The figures laid down a clear challenge for management. Surely they could not ignore such a clear indication of staff feelings? Acting on the findings, however, would involve the most radical permanent overhaul of working conditions in the organisation’s 50-year history.
For Ms Castle, it was a no-brainer that the housing association had to respond to the findings in a substantial way.
“One of the messages that is very clear to me is if you are going to ask people what they think, you have got to listen and act,” she says. “There is no point me saying ‘oh yes, we have surveyed everybody’ and then going ‘well, this is what I want and that is what I am doing’. That doesn’t work, does it? That is not what it is about. It is really important that you do ask, but that you are very clear that you have acted on what people have said.”
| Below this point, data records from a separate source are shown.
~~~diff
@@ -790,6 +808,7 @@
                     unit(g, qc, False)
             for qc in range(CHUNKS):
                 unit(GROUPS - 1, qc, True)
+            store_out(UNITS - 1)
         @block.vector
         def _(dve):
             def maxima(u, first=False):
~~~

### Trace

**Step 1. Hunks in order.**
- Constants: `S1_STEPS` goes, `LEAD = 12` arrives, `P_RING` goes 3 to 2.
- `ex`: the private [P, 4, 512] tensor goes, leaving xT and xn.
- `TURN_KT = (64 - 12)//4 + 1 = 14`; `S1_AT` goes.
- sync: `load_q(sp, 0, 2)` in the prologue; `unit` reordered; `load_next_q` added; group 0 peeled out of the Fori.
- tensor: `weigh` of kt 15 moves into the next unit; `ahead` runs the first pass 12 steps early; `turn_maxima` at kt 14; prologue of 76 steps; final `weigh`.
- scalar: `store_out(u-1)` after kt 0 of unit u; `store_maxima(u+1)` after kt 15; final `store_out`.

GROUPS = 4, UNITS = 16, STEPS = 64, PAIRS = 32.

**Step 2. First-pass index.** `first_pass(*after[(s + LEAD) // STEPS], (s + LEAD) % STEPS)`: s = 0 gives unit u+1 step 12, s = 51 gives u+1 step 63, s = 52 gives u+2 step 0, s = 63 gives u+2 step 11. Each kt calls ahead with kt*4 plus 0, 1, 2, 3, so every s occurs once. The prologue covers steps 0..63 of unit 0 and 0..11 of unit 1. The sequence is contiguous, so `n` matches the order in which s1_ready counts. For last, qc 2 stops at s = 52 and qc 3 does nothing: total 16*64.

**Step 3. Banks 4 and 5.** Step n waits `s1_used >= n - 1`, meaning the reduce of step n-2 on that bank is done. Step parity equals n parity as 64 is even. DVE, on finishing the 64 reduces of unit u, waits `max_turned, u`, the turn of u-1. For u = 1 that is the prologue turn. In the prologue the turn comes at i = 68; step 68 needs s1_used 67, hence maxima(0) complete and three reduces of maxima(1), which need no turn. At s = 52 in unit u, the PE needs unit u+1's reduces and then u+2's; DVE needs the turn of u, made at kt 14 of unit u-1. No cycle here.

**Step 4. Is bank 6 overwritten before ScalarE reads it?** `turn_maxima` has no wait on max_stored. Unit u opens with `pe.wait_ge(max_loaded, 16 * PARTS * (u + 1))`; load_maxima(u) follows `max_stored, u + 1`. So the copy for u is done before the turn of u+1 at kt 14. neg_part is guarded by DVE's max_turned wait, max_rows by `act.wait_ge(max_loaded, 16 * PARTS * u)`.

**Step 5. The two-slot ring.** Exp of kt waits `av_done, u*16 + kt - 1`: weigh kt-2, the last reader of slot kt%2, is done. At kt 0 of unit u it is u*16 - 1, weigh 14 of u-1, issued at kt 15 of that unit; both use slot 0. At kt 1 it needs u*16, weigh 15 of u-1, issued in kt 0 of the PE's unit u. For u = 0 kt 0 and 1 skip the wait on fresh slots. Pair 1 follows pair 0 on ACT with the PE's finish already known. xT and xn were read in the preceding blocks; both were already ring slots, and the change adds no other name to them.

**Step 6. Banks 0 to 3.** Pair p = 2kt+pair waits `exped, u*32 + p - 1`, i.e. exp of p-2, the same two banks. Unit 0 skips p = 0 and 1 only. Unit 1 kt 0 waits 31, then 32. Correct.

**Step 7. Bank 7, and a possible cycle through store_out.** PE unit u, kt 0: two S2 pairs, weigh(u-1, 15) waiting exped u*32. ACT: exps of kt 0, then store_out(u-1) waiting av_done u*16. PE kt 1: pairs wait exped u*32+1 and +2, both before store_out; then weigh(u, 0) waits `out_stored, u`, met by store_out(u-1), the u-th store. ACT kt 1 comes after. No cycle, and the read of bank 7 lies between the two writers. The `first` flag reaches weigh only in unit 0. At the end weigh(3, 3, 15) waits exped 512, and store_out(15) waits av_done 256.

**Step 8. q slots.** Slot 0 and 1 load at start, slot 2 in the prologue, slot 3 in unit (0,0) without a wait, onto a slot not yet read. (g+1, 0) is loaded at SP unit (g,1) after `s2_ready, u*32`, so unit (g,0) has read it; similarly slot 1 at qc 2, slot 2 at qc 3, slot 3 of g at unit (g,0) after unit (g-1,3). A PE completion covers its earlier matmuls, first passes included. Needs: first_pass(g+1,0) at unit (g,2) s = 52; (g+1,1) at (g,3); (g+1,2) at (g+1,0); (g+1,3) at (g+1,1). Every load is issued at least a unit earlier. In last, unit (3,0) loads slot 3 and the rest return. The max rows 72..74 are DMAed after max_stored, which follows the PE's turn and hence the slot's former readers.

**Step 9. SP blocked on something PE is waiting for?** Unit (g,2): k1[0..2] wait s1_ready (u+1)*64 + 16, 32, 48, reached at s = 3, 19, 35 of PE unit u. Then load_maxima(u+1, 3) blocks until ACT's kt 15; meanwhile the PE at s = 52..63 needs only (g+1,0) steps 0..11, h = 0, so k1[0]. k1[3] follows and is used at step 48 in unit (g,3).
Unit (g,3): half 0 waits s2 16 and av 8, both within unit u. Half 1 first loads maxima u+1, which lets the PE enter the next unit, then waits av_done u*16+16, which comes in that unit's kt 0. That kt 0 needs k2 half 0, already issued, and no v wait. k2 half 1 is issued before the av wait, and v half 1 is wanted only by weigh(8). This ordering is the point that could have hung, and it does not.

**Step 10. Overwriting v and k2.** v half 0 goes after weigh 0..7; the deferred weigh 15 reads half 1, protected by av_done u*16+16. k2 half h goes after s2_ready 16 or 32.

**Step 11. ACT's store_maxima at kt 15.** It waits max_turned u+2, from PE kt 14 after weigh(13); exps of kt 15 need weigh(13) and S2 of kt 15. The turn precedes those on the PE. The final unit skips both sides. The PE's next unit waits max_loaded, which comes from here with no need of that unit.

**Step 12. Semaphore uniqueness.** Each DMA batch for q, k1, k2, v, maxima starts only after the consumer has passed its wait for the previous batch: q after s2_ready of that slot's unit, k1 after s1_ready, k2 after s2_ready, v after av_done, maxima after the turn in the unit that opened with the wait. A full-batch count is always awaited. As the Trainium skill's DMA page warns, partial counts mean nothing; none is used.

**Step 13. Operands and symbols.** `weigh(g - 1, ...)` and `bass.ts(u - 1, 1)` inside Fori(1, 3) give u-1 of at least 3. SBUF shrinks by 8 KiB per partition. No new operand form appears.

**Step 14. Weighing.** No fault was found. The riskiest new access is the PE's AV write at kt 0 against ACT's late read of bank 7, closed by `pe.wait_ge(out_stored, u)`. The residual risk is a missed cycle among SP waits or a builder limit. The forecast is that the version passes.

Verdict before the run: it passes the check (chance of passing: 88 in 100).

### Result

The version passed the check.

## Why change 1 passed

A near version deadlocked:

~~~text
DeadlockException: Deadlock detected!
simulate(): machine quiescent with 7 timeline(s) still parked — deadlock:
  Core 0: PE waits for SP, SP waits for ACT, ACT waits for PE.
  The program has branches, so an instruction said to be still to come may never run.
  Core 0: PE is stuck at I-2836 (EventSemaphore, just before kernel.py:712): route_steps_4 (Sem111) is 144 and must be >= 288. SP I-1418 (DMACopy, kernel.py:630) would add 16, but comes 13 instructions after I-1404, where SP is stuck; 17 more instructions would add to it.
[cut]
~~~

Ms Castle says that the findings did not surprise her, but that she thinks it is also important that the organisation has more than the headline figures to go on.
“We have dug deep under the figures,” she says. “Each of our leaders has had personal conversations with staff.”
Those conversations, in which the leadership team tried to get under the skin of what staff wanted from their working conditions, revealed that there were about 20 staff for whom working from home regularly would prove challenging. Quickly, the landlord hired extra office space on a business park, so night staff could have a secure operating environment to work from.
Quite apart from the staff survey response, though, Ms Castle believes there is another reason for the association to contemplate radical change. Any ambitious organisation looking to attract the best staff should be thinking very seriously about taking similar steps, she thinks.
Johnnie Johnson’s MyFutures advisory group, made up of staff, has drawn up a proposed approach for how the organisation will work
To test the water, Johnnie Johnson also carried out a survey on LinkedIn to see what people outside of the organisation valued in an employer (and what might attract them to work for Johnnie Johnson).
While this is by no means a scientific result, based on 50 responses, the survey was a further eye-opener for Ms Castle.
A total of 48% of people who responded rated “working from home and flexible hours” as their top priority. This was followed by the reputation of the organisation, at 30%, and then salary and benefits at 18%. Location and modern workspace took up the final slot, with 4% rating this most important.
Reacting to respondents giving flexible working the highest level of importance, Ms Castle says: “That’s fascinating, isn’t it? That really did surprise me.”
For an organisation like Johnnie Johnson, changing working practices becomes potentially hugely important, Ms Castle says.
Yvonne Castle, chief executive of Johnnie Johnson Housing
“One of the things that we are trying to work on, that this lifestyle approach is so important to, is JJ is a median payer,” she says. “We aren’t an organisation that can flash the cash on salaries. And what we work on is how do we attract, recruit and retain top-class [people], because that is what we want because we are ambitious. So how do we recruit outstanding people?”
All of which led inevitably to the conclusion that returning to the old operating environment was simply not what anyone wanted. This then raised the question about what the new working environment should look like. And, obviously, if a return to full-time work in the head office was off the table, what would happen to those headquarters.
As previously mentioned, the solution proposed for the headquarters is likely to help Johnnie Johnson achieve some of its other housing objectives. The current proposal, yet to be signed off, would see the housing association convert the office space into an independent living scheme with 50 homes.
It is a virtuous circle, Ms Castle says. “If you build 50 homes, the rent will go into the business plan for the next 30, 40, 50 years and we have built homes for the future.”
If that is the head office taken care of, what about the working arrangements? While few staff wanted to work five days a week in the office, most staff did at least want to have an office environment some of the time. The proposed approach has been drawn up with staff – representatives of different working areas across the business sit on an advisory group called MyFutures.
Johnnie Johnson is considering converting its existing office space into 50 homes
This – it may not surprise you to learn by now – involved another survey, in which the MyFutures group reported back on their priorities for the new space, including amenities and location (the executive team stipulated that there should be an open-plan space and, unsurprisingly, that it should be good value for money.
The end result is an open-plan hub where teams will be able to get together when it suits – and some people will be able to work more regularly. “It’s a place to collaborate,” Ms Castle says.
There is much work to be done, and the changes will initially roll out as a pilot and be evaluated before it is decided whether this will be the “forever” approach. The organisation is clear that its number-one consideration is its residents, that changes should either be neutral or improve services for them, and that they are also being consulted about the plans. Ultimately, though, it is an example of an organisation looking to move away from top-down approaches – and implementing dramatic and innovative change as a result.
“From a chief executive’s point of view there is a little bit of letting go and saying ‘this isn’t about my vision’,” Ms Castle says.
Whoever is responsible, it may be a glimpse into the future for the rest of the housing sector. And, if Ms Castle is right, organisations that follow a different path might increasingly find it tricky to recruit and retain the highest-quality staff.